The proposal is open for public feedback until July 31. If passed, the revisions would remove an existing prohibition on new quarries in the habitats of endangered or threatened species. Another tweak would remove some protections for waterways, deleting them from the growth plan’s definition of what qualifies as an ecological function.

A quarry is a significant disruption on any landscape, with everything on the surface dug up and replaced with a large, deep pit. Removing the rock is a loud and dusty process, and quarries also bring a steady stream of trucks that carry the product away on newly built access roads.

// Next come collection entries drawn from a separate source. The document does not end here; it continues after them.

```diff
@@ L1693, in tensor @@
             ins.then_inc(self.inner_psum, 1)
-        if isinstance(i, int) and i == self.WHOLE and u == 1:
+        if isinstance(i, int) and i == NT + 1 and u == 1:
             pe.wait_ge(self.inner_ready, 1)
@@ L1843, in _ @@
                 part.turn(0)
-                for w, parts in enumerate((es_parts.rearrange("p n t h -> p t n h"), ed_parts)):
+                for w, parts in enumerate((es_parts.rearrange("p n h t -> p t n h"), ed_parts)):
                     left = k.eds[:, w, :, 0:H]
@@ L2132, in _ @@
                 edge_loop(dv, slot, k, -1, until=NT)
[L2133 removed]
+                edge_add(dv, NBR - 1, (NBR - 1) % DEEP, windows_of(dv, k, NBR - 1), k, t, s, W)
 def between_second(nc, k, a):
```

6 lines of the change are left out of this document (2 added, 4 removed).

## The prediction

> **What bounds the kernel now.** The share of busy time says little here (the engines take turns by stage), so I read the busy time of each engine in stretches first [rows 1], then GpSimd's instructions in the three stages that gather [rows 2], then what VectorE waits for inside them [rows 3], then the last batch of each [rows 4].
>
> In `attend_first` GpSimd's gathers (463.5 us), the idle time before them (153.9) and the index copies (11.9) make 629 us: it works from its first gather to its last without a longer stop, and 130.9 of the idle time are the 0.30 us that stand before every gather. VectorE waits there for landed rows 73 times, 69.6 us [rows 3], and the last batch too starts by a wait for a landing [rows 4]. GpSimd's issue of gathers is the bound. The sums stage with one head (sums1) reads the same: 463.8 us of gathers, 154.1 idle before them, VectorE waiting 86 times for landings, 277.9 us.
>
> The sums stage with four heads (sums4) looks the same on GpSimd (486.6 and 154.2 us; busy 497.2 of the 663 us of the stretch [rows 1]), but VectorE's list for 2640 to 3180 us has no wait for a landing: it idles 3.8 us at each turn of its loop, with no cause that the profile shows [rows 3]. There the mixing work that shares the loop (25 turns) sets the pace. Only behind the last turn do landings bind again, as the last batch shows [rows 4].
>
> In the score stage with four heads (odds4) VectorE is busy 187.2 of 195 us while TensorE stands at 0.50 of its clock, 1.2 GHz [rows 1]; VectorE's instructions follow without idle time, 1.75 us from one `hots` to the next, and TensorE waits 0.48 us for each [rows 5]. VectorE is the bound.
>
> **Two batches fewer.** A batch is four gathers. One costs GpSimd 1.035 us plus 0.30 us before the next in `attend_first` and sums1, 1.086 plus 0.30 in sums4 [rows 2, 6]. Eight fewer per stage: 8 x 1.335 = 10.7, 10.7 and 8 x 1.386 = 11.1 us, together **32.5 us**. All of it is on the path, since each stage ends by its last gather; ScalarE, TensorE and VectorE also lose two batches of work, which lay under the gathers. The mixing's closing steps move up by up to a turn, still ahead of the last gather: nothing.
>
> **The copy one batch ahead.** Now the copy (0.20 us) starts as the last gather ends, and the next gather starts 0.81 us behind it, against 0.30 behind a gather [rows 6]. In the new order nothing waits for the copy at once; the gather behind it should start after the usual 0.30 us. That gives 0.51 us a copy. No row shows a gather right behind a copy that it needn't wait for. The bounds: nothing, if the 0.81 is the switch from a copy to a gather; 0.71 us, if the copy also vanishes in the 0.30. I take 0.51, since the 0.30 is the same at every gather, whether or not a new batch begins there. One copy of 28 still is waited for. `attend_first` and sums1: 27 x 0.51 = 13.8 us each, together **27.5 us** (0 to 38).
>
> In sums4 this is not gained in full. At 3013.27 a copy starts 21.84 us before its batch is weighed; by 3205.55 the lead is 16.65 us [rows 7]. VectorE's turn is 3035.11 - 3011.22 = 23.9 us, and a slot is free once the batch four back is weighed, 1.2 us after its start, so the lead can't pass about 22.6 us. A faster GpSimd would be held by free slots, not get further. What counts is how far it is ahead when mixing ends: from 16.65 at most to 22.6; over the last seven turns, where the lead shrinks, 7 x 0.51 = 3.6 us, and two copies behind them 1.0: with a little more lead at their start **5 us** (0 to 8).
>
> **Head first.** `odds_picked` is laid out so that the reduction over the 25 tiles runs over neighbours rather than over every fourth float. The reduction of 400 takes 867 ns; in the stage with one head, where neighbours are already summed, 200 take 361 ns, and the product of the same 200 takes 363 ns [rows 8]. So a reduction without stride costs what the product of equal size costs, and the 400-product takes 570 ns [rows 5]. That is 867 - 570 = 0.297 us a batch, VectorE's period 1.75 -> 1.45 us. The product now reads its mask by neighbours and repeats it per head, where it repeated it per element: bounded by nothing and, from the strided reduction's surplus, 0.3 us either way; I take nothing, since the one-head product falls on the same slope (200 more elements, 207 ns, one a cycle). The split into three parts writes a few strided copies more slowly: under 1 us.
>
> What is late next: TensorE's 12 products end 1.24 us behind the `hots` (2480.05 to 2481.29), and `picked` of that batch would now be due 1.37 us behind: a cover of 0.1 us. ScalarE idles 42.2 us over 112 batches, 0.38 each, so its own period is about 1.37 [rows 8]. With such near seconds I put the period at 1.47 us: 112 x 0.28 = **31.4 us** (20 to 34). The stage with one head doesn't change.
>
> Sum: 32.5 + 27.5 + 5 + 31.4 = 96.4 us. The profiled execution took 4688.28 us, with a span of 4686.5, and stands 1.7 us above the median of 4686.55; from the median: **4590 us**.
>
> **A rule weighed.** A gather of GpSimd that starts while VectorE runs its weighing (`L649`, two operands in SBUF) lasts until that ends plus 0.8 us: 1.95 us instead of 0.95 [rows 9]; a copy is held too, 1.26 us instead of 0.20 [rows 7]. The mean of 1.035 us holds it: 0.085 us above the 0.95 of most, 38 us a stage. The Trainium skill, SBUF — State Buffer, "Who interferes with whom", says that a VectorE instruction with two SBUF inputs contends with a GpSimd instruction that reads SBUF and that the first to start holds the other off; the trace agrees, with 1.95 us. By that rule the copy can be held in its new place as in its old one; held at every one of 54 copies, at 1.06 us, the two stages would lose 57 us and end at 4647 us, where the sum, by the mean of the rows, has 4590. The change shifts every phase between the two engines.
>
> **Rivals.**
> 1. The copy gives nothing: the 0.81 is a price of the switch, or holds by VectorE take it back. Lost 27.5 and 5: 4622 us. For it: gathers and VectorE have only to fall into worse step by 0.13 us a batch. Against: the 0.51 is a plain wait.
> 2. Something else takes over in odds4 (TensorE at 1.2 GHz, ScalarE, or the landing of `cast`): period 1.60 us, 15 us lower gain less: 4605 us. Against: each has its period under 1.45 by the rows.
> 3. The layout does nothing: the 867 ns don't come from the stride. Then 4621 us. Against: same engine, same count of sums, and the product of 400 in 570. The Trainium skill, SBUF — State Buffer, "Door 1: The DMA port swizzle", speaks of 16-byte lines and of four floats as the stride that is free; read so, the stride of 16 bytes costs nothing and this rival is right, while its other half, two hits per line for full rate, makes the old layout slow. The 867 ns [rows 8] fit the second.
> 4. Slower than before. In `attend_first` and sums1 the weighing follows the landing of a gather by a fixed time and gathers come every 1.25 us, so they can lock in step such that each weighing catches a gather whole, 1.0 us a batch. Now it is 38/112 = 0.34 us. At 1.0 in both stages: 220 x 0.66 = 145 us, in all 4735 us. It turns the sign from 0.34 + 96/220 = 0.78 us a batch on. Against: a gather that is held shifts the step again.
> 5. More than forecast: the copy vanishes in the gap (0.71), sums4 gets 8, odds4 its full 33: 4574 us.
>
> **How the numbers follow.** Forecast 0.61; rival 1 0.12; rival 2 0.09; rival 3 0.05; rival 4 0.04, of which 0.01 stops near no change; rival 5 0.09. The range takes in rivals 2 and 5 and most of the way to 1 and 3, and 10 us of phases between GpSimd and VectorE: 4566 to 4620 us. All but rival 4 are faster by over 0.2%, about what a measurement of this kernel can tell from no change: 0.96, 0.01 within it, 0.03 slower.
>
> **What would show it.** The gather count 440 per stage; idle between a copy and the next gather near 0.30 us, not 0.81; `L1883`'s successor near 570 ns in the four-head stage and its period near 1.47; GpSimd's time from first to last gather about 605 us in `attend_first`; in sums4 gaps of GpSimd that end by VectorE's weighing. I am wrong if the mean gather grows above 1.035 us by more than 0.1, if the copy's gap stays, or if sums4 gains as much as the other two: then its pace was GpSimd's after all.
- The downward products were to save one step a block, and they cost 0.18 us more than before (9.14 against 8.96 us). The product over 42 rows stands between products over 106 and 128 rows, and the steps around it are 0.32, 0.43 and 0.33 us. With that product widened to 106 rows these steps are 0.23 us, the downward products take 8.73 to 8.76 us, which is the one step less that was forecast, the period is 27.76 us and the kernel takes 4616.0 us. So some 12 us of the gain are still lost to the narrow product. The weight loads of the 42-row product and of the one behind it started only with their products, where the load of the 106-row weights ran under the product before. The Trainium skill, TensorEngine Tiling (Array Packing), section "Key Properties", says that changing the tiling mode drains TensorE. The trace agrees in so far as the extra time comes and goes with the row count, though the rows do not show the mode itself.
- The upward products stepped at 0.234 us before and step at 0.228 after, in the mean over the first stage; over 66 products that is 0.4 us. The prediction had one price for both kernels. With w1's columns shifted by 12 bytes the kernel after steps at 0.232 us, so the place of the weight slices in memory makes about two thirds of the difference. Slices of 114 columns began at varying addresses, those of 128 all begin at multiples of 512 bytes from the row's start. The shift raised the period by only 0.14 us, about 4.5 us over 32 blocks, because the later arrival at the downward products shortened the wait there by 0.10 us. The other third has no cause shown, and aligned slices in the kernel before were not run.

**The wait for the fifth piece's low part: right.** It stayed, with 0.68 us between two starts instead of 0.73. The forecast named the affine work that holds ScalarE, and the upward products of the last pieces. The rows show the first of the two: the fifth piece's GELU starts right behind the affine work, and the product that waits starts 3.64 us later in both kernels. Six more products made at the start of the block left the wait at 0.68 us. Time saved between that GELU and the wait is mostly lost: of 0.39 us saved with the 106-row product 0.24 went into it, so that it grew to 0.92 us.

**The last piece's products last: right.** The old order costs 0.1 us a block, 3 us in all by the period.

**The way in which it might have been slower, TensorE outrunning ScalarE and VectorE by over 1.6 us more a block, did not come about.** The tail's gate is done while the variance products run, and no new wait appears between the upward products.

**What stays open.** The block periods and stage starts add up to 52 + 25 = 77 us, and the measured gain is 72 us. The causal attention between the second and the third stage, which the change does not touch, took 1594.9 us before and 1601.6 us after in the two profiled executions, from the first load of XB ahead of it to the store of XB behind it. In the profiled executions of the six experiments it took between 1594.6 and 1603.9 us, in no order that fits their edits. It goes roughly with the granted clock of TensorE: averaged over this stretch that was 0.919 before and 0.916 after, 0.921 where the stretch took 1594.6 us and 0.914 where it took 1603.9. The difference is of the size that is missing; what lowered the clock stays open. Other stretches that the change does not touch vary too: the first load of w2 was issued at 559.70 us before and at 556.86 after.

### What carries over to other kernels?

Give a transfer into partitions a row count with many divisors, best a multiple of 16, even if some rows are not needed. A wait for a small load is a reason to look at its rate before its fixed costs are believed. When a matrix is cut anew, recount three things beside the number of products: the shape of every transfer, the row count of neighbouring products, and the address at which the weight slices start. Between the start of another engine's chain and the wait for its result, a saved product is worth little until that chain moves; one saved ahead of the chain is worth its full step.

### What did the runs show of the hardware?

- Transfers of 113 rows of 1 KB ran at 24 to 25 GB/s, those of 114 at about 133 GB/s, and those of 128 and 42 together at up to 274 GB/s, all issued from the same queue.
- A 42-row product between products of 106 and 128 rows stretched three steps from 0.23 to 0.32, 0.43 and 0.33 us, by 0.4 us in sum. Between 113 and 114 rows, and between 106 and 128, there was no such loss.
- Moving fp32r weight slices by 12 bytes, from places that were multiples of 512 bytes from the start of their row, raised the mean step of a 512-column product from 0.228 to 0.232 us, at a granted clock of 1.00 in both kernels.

Many can be remediated after extraction is done — a former quarry in Elora, Ont. is now a popular swimming hole, for example. But building them in areas where endangered and threatened species live would “destroy the habitat” for present species, said Tim Gray, executive director of green non-profit Environmental Defence.

One such creature whose habitat could be threatened is the endangered Jefferson Salamander, Gray added. Though its range extends across parts of the Northeastern United States, the greyish-brown, blue-flecked amphibian’s only Canadian habitat is the Niagara Escarpment. The craggy limestone formation, which cuts through Southern Ontario, also happens to be a hot spot for aggregate extraction.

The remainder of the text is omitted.